Exercise goal: Using the entries that follow, collect the lines where the word "STAGES" appears.

Items from a dataset:
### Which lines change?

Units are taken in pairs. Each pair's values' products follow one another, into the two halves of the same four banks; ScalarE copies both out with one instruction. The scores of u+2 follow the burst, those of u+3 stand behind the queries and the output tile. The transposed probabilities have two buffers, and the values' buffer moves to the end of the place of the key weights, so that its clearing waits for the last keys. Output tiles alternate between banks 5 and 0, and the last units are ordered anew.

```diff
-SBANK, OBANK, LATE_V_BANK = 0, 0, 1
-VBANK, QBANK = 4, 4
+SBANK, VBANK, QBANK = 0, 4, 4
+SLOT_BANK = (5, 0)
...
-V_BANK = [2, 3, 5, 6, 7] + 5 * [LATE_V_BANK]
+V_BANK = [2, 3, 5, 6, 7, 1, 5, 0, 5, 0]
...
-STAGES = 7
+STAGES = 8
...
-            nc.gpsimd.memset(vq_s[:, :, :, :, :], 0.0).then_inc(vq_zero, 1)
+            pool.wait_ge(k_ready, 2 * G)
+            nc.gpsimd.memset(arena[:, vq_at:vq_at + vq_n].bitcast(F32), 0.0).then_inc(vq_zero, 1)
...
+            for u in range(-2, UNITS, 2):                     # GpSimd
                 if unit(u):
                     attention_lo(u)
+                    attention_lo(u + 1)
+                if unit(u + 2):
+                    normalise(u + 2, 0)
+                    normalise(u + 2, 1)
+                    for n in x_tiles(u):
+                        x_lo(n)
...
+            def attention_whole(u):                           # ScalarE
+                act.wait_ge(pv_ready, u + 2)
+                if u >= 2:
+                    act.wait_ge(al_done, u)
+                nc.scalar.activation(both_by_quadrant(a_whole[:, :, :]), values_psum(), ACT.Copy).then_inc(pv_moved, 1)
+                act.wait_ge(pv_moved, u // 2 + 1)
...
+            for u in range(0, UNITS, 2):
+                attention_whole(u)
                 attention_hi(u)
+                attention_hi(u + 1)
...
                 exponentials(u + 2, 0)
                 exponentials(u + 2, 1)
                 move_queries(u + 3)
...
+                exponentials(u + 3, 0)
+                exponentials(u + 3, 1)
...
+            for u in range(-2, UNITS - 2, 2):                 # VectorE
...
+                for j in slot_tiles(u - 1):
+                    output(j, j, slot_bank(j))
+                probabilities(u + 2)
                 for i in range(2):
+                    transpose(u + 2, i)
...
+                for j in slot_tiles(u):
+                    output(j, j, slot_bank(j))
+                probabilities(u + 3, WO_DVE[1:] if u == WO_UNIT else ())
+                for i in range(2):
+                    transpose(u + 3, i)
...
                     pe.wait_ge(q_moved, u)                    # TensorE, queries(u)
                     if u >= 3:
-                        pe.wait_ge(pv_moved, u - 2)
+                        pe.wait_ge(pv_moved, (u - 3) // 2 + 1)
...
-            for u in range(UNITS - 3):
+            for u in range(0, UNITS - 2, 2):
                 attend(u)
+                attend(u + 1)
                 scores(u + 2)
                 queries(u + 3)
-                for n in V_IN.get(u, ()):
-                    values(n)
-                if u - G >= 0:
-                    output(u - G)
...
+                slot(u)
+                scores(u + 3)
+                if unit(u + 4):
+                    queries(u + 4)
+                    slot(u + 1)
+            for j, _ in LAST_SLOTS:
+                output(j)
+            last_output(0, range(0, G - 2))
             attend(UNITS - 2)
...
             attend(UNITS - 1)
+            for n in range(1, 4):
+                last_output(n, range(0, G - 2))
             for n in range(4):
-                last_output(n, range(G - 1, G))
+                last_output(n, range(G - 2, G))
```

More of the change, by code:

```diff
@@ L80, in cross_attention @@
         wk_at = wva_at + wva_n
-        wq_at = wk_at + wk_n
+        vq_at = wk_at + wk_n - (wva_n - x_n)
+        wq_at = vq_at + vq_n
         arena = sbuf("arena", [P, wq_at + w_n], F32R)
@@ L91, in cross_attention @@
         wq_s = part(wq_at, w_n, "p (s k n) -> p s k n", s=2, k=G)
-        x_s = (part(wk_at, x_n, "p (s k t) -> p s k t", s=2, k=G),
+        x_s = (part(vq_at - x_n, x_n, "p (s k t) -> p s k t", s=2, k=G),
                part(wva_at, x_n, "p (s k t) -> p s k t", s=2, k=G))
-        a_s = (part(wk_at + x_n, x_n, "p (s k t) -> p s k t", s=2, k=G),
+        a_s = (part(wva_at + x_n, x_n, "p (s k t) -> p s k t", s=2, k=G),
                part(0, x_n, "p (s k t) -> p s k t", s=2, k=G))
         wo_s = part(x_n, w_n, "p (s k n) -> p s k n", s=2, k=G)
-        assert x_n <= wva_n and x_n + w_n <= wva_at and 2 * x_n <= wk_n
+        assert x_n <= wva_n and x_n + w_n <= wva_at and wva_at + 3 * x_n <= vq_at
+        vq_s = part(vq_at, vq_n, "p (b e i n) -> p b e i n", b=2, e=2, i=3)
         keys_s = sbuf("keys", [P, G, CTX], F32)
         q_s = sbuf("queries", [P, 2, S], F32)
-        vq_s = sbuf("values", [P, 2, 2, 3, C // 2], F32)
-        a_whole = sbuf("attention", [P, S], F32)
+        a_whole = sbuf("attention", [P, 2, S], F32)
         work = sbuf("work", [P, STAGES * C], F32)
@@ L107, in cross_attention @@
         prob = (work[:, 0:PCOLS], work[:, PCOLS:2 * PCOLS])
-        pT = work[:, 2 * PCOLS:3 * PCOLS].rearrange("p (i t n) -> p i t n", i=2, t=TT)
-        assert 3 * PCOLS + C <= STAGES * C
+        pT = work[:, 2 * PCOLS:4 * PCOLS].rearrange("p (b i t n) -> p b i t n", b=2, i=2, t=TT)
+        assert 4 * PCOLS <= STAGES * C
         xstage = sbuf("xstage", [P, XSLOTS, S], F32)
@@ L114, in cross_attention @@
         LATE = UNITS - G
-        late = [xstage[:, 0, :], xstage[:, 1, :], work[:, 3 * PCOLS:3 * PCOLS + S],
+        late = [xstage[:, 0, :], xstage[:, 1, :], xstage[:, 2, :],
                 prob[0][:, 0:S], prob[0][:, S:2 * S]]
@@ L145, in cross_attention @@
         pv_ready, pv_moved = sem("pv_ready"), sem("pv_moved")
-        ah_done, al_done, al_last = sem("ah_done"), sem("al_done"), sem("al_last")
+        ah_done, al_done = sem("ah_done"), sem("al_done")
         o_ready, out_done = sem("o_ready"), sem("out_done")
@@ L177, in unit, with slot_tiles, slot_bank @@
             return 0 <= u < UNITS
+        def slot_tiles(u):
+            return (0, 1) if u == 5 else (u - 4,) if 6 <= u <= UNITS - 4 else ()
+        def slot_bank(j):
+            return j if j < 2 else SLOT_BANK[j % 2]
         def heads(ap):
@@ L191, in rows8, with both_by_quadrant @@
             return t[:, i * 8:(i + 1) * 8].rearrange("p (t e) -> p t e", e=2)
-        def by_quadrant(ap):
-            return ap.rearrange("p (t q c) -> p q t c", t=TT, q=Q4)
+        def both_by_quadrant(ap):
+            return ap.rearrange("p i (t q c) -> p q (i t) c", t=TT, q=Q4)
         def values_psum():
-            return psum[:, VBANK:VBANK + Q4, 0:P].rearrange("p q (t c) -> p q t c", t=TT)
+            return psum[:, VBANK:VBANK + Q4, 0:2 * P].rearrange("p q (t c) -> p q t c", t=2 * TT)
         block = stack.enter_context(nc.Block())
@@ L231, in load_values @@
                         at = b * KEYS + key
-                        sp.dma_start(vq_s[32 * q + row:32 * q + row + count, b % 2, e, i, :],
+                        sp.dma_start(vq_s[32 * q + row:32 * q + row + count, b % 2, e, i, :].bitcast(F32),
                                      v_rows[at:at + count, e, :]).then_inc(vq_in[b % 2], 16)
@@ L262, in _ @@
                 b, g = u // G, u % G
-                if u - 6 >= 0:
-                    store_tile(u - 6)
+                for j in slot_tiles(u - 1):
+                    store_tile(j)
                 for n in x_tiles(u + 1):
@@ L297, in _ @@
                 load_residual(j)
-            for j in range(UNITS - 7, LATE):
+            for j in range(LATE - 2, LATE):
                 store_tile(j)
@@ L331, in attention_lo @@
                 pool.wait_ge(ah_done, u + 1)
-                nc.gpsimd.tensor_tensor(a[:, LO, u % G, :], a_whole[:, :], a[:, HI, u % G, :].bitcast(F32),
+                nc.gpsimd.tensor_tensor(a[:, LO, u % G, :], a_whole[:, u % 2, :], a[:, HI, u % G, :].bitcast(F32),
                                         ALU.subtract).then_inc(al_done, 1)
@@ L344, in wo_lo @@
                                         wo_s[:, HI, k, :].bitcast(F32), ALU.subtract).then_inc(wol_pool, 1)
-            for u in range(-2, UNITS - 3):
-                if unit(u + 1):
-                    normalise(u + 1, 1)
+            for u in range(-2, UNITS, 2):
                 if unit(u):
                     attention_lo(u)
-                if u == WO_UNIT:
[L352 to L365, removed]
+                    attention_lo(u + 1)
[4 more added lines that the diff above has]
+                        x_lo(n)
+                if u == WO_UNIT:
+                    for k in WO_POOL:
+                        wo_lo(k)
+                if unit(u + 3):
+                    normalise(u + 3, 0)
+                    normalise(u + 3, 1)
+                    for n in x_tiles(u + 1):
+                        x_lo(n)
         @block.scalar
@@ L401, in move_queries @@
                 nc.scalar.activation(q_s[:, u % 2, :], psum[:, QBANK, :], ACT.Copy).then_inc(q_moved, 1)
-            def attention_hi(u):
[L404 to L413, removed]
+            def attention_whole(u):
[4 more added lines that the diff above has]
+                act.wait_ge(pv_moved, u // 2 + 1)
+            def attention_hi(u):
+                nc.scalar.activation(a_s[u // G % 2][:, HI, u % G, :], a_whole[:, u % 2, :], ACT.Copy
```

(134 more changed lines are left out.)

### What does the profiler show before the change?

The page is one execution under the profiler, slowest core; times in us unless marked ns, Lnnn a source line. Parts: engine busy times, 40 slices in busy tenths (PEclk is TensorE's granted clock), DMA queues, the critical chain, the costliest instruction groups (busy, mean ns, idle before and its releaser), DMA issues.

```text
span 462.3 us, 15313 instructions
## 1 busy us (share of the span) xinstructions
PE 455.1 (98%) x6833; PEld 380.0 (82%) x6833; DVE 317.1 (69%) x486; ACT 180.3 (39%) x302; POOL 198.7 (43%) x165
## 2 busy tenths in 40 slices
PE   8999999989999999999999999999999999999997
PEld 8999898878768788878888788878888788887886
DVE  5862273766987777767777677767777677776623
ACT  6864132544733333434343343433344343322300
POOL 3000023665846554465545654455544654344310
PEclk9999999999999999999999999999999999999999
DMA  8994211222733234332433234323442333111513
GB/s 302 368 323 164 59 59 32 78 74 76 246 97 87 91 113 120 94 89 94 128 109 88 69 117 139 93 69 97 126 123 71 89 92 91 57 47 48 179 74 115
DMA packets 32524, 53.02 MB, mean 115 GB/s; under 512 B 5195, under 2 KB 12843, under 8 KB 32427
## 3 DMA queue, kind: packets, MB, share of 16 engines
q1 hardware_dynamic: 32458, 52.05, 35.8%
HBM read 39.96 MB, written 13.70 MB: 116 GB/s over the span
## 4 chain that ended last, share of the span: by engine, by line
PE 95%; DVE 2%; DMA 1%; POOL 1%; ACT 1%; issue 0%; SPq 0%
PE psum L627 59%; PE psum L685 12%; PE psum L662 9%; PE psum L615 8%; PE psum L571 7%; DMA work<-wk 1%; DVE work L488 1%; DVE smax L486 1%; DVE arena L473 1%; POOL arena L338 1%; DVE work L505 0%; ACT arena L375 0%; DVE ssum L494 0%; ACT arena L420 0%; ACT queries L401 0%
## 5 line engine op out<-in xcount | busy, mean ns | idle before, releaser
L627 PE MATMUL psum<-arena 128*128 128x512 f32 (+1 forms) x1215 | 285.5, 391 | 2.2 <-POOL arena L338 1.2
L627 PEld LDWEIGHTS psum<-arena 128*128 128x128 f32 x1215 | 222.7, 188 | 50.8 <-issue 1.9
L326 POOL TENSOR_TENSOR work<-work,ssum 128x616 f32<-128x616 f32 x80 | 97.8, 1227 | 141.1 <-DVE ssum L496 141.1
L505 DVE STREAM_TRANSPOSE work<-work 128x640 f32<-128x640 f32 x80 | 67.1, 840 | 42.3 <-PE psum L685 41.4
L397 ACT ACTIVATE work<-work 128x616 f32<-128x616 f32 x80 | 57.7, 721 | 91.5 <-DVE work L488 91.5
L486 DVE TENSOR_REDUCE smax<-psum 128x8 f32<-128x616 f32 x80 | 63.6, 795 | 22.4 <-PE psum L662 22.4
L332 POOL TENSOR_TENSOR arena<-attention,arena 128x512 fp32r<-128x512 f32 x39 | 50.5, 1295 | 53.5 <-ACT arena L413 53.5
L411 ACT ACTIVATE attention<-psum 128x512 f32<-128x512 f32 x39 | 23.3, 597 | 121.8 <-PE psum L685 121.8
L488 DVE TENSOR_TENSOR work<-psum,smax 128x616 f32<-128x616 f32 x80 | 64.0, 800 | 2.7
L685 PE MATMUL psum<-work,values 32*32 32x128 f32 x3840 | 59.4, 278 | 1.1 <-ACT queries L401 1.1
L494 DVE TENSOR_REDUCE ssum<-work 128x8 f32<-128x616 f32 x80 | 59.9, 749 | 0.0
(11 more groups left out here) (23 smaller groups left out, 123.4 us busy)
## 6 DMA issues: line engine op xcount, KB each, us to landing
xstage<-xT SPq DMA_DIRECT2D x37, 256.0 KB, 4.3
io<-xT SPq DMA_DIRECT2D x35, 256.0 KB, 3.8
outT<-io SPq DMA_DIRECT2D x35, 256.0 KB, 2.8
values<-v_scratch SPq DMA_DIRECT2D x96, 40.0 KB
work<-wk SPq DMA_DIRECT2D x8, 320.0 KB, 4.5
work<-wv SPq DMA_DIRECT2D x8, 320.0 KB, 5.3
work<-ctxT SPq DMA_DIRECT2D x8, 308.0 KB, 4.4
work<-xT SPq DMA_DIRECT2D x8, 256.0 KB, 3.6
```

Problem solution:
-STAGES = 7
+STAGES = 8
         work = sbuf("work", [P, STAGES * C], F32)
-        assert 3 * PCOLS + C <= STAGES * C
+        assert 4 * PCOLS <= STAGES * C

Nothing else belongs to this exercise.